[Records drawn from a dataset]
Segment Open
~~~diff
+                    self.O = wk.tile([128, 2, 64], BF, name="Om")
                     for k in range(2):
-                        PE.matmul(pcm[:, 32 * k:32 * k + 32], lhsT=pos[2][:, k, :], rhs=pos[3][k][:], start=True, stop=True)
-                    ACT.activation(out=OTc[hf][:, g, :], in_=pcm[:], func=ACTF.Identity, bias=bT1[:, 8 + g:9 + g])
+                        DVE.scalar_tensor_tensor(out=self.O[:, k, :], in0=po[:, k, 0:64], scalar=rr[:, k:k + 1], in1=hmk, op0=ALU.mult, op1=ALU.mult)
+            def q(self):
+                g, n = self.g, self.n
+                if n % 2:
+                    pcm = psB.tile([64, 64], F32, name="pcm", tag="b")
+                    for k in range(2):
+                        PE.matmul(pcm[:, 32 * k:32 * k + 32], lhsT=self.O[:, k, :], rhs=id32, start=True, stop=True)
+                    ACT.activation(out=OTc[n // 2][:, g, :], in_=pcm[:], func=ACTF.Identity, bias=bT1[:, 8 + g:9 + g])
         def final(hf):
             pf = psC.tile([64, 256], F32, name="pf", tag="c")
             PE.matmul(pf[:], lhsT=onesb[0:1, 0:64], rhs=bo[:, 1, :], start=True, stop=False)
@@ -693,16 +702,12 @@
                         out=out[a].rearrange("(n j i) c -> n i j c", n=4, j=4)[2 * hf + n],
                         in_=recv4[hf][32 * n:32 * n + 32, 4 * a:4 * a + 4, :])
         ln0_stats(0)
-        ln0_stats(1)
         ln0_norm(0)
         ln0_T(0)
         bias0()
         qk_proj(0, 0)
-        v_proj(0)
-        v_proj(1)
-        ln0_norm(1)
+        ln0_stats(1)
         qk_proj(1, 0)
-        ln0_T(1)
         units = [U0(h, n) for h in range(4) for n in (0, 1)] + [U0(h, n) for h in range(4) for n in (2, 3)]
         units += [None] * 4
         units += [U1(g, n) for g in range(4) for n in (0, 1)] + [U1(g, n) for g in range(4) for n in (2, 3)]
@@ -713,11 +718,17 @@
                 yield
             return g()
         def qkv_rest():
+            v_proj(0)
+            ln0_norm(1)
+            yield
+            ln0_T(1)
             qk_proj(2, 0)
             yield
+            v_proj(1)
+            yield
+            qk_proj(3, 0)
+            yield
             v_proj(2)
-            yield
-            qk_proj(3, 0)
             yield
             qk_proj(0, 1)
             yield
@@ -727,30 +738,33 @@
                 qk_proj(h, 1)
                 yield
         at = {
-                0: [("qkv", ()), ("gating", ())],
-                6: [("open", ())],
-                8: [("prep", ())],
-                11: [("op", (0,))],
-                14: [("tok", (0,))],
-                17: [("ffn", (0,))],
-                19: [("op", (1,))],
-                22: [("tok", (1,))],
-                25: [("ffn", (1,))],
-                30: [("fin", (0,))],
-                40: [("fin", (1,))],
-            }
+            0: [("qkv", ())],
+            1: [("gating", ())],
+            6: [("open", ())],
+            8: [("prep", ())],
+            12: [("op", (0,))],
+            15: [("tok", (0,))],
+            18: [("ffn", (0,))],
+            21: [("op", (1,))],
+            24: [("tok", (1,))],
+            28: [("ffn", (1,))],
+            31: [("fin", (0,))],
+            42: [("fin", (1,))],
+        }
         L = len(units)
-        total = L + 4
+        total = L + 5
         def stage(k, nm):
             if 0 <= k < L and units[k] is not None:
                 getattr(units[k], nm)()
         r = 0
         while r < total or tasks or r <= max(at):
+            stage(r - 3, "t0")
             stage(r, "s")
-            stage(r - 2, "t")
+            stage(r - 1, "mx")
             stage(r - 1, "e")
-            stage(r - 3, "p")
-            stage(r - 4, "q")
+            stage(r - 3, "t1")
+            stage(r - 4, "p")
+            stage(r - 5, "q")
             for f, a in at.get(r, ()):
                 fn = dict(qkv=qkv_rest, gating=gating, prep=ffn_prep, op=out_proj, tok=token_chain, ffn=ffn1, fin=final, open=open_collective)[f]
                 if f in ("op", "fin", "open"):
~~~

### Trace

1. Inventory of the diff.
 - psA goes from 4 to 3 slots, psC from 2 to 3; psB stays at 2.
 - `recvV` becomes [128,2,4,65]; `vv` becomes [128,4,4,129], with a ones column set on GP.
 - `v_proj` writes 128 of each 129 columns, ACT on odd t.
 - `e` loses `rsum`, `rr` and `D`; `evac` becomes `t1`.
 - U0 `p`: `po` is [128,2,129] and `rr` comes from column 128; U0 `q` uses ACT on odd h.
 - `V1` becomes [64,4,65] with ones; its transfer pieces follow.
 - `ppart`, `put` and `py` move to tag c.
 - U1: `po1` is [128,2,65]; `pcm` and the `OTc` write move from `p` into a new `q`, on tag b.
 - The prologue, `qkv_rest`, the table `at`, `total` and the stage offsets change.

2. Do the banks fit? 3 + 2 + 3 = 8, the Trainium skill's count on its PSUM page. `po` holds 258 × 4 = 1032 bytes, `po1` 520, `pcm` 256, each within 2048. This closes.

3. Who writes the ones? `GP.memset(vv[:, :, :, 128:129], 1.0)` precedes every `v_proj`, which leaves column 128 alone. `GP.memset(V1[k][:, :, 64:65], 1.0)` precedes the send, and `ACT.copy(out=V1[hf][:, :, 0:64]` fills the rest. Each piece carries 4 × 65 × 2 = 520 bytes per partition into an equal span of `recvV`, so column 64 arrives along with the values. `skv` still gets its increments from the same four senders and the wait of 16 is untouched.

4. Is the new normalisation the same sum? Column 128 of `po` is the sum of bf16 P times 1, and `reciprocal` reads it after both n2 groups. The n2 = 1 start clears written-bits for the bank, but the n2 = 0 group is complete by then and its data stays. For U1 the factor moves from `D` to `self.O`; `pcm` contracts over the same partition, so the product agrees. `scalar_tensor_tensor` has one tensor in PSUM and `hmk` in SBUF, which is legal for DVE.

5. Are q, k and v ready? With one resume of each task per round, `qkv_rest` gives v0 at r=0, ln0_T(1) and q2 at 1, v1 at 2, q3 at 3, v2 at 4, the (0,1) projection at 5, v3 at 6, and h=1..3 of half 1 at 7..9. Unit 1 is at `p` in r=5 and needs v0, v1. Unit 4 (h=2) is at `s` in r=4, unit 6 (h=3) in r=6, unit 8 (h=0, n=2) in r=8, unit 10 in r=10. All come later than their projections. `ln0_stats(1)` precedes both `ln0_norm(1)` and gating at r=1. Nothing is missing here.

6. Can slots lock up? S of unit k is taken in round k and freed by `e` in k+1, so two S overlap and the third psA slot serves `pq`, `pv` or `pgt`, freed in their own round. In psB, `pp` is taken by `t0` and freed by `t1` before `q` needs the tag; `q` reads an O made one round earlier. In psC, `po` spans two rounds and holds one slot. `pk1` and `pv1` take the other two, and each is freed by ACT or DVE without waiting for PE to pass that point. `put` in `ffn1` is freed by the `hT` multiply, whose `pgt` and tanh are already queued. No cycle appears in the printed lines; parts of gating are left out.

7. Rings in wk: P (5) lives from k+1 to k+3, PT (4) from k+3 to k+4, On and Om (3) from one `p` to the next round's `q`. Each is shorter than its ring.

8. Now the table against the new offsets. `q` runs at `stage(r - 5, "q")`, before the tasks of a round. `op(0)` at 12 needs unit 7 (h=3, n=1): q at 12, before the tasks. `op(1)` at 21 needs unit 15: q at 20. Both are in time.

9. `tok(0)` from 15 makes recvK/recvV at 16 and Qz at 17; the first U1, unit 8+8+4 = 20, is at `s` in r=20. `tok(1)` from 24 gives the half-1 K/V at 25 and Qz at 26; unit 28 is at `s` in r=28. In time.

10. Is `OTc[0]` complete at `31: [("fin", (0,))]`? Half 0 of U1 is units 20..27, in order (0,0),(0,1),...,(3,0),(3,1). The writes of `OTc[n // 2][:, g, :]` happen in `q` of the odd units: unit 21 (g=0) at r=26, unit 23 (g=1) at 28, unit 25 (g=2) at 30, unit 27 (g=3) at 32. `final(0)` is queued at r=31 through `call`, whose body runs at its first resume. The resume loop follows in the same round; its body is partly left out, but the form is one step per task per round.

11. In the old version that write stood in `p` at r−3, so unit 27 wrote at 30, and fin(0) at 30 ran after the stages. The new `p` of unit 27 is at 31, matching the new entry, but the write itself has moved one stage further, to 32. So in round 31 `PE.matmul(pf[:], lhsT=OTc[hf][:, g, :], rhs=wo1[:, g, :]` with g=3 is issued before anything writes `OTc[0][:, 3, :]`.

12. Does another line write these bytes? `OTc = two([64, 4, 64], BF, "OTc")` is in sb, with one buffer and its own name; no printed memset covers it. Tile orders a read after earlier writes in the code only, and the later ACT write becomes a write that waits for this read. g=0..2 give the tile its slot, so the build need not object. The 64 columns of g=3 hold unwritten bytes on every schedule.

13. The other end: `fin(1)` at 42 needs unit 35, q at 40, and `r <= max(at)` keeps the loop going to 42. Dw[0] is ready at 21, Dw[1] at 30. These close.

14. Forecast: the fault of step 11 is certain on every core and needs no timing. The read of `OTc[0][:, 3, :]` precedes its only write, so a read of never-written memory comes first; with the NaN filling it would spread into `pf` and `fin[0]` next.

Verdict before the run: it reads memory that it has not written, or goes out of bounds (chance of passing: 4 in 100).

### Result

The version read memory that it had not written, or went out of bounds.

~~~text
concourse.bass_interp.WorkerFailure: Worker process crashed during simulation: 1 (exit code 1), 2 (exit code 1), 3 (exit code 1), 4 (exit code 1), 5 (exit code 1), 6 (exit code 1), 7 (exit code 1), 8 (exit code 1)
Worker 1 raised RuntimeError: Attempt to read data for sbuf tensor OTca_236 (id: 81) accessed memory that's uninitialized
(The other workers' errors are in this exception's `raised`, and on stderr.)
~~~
Segment Closed
Take exactly the lines from the one containing "7. Rings in" through the one containing "11. In the old" in the data above, and output them with nothing added.

> _Result for this exercise_:
7. Rings in wk: P (5) lives from k+1 to k+3, PT (4) from k+3 to k+4, On and Om (3) from one `p` to the next round's `q`. Each is shorter than its ring.

8. Now the table against the new offsets. `q` runs at `stage(r - 5, "q")`, before the tasks of a round. `op(0)` at 12 needs unit 7 (h=3, n=1): q at 12, before the tasks. `op(1)` at 21 needs unit 15: q at 20. Both are in time.

9. `tok(0)` from 15 makes recvK/recvV at 16 and Qz at 17; the first U1, unit 8+8+4 = 20, is at `s` in r=20. `tok(1)` from 24 gives the half-1 K/V at 25 and Qz at 26; unit 28 is at `s` in r=28. In time.

10. Is `OTc[0]` complete at `31: [("fin", (0,))]`? Half 0 of U1 is units 20..27, in order (0,0),(0,1),...,(3,0),(3,1). The writes of `OTc[n // 2][:, g, :]` happen in `q` of the odd units: unit 21 (g=0) at r=26, unit 23 (g=1) at 28, unit 25 (g=2) at 30, unit 27 (g=3) at 32. `final(0)` is queued at r=31 through `call`, whose body runs at its first resume. The resume loop follows in the same round; its body is partly left out, but the form is one step per task per round.

11. In the old version that write stood in `p` at r−3, so unit 27 wrote at 30, and fin(0) at 30 ran after the stages. The new `p` of unit 27 is at 31, matching the new entry, but the write itself has moved one stage further, to 32. So in round 31 `PE.matmul(pf[:], lhsT=OTc[hf][:, g, :], rhs=wo1[:, g, :]` with g=3 is issued before anything writes `OTc[0][:, 3, :]`.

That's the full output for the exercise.